▸ Your task
Please write out every line of the material exactly.

Task material below:

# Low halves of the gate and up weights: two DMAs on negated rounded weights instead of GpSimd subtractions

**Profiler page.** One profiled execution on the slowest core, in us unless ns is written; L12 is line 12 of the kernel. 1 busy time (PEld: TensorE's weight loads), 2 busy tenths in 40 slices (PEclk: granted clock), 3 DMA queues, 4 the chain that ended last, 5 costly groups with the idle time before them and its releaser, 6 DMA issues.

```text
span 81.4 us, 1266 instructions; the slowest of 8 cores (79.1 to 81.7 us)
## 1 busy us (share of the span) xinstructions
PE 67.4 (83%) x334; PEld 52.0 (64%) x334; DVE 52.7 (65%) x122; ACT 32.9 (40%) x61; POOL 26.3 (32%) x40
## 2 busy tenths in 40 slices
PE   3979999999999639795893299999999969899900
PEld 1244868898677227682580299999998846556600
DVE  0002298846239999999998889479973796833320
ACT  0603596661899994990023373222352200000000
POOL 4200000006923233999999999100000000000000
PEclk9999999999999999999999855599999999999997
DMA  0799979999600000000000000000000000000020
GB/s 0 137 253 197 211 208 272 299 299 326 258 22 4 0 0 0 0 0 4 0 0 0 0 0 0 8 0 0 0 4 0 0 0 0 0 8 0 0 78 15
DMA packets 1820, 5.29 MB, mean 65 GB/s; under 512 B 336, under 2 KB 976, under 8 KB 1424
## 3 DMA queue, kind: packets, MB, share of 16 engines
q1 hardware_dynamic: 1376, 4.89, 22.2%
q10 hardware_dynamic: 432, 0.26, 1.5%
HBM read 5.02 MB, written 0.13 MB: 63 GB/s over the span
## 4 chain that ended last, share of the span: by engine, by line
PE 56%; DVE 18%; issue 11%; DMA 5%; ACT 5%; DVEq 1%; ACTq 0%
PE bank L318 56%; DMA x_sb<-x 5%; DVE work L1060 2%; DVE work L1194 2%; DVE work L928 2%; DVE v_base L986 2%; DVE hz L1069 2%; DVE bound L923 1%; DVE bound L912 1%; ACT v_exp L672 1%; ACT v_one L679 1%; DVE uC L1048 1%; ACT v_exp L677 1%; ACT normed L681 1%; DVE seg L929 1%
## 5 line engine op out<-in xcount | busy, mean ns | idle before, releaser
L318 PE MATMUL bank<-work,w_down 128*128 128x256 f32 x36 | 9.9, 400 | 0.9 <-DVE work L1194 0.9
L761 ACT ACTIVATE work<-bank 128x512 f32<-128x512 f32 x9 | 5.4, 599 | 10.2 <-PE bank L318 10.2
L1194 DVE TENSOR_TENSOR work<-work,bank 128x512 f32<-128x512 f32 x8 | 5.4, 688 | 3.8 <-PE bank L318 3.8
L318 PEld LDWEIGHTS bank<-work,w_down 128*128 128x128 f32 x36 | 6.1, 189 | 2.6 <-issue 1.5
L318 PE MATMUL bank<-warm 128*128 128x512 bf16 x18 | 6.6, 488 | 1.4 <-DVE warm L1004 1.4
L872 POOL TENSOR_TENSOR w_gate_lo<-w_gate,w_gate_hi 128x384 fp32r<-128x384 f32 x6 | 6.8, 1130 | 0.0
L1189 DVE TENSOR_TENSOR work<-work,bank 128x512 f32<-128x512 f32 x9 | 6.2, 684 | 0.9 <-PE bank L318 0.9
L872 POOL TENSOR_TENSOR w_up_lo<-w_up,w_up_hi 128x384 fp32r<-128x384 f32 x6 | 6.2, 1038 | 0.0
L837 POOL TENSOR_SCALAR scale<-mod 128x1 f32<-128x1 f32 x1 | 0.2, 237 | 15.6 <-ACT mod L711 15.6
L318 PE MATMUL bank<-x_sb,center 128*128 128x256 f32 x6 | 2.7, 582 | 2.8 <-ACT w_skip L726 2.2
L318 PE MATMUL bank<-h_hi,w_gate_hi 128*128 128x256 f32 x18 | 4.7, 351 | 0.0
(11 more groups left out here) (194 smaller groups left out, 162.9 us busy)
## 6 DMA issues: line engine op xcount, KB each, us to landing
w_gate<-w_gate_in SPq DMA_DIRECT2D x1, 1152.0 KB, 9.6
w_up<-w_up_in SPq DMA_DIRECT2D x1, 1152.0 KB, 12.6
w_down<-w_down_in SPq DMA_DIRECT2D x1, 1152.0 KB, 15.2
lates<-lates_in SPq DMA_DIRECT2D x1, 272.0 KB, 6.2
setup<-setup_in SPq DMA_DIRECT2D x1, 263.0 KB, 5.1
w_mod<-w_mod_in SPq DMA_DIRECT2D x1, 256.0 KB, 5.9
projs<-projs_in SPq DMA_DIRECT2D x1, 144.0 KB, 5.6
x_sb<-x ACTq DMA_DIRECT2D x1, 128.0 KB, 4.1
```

End of Task material.

▸ Output below
# Low halves of the gate and up weights: two DMAs on negated rounded weights instead of GpSimd subtractions

**Profiler page.** One profiled execution on the slowest core, in us unless ns is written; L12 is line 12 of the kernel. 1 busy time (PEld: TensorE's weight loads), 2 busy tenths in 40 slices (PEclk: granted clock), 3 DMA queues, 4 the chain that ended last, 5 costly groups with the idle time before them and its releaser, 6 DMA issues.

```text
span 81.4 us, 1266 instructions; the slowest of 8 cores (79.1 to 81.7 us)
## 1 busy us (share of the span) xinstructions
PE 67.4 (83%) x334; PEld 52.0 (64%) x334; DVE 52.7 (65%) x122; ACT 32.9 (40%) x61; POOL 26.3 (32%) x40
## 2 busy tenths in 40 slices
PE   3979999999999639795893299999999969899900
PEld 1244868898677227682580299999998846556600
DVE  0002298846239999999998889479973796833320
ACT  0603596661899994990023373222352200000000
POOL 4200000006923233999999999100000000000000
PEclk9999999999999999999999855599999999999997
DMA  0799979999600000000000000000000000000020
GB/s 0 137 253 197 211 208 272 299 299 326 258 22 4 0 0 0 0 0 4 0 0 0 0 0 0 8 0 0 0 4 0 0 0 0 0 8 0 0 78 15
DMA packets 1820, 5.29 MB, mean 65 GB/s; under 512 B 336, under 2 KB 976, under 8 KB 1424
## 3 DMA queue, kind: packets, MB, share of 16 engines
q1 hardware_dynamic: 1376, 4.89, 22.2%
q10 hardware_dynamic: 432, 0.26, 1.5%
HBM read 5.02 MB, written 0.13 MB: 63 GB/s over the span
## 4 chain that ended last, share of the span: by engine, by line
PE 56%; DVE 18%; issue 11%; DMA 5%; ACT 5%; DVEq 1%; ACTq 0%
PE bank L318 56%; DMA x_sb<-x 5%; DVE work L1060 2%; DVE work L1194 2%; DVE work L928 2%; DVE v_base L986 2%; DVE hz L1069 2%; DVE bound L923 1%; DVE bound L912 1%; ACT v_exp L672 1%; ACT v_one L679 1%; DVE uC L1048 1%; ACT v_exp L677 1%; ACT normed L681 1%; DVE seg L929 1%
## 5 line engine op out<-in xcount | busy, mean ns | idle before, releaser
L318 PE MATMUL bank<-work,w_down 128*128 128x256 f32 x36 | 9.9, 400 | 0.9 <-DVE work L1194 0.9
L761 ACT ACTIVATE work<-bank 128x512 f32<-128x512 f32 x9 | 5.4, 599 | 10.2 <-PE bank L318 10.2
L1194 DVE TENSOR_TENSOR work<-work,bank 128x512 f32<-128x512 f32 x8 | 5.4, 688 | 3.8 <-PE bank L318 3.8
L318 PEld LDWEIGHTS bank<-work,w_down 128*128 128x128 f32 x36 | 6.1, 189 | 2.6 <-issue 1.5
L318 PE MATMUL bank<-warm 128*128 128x512 bf16 x18 | 6.6, 488 | 1.4 <-DVE warm L1004 1.4
L872 POOL TENSOR_TENSOR w_gate_lo<-w_gate,w_gate_hi 128x384 fp32r<-128x384 f32 x6 | 6.8, 1130 | 0.0
L1189 DVE TENSOR_TENSOR work<-work,bank 128x512 f32<-128x512 f32 x9 | 6.2, 684 | 0.9 <-PE bank L318 0.9
L872 POOL TENSOR_TENSOR w_up_lo<-w_up,w_up_hi 128x384 fp32r<-128x384 f32 x6 | 6.2, 1038 | 0.0
L837 POOL TENSOR_SCALAR scale<-mod 128x1 f32<-128x1 f32 x1 | 0.2, 237 | 15.6 <-ACT mod L711 15.6
L318 PE MATMUL bank<-x_sb,center 128*128 128x256 f32 x6 | 2.7, 582 | 2.8 <-ACT w_skip L726 2.2
L318 PE MATMUL bank<-h_hi,w_gate_hi 128*128 128x256 f32 x18 | 4.7, 351 | 0.0
(11 more groups left out here) (194 smaller groups left out, 162.9 us busy)
## 6 DMA issues: line engine op xcount, KB each, us to landing
w_gate<-w_gate_in SPq DMA_DIRECT2D x1, 1152.0 KB, 9.6
w_up<-w_up_in SPq DMA_DIRECT2D x1, 1152.0 KB, 12.6
w_down<-w_down_in SPq DMA_DIRECT2D x1, 1152.0 KB, 15.2
lates<-lates_in SPq DMA_DIRECT2D x1, 272.0 KB, 6.2
setup<-setup_in SPq DMA_DIRECT2D x1, 263.0 KB, 5.1
w_mod<-w_mod_in SPq DMA_DIRECT2D x1, 256.0 KB, 5.9
projs<-projs_in SPq DMA_DIRECT2D x1, 144.0 KB, 5.6
x_sb<-x ACTq DMA_DIRECT2D x1, 128.0 KB, 4.1
```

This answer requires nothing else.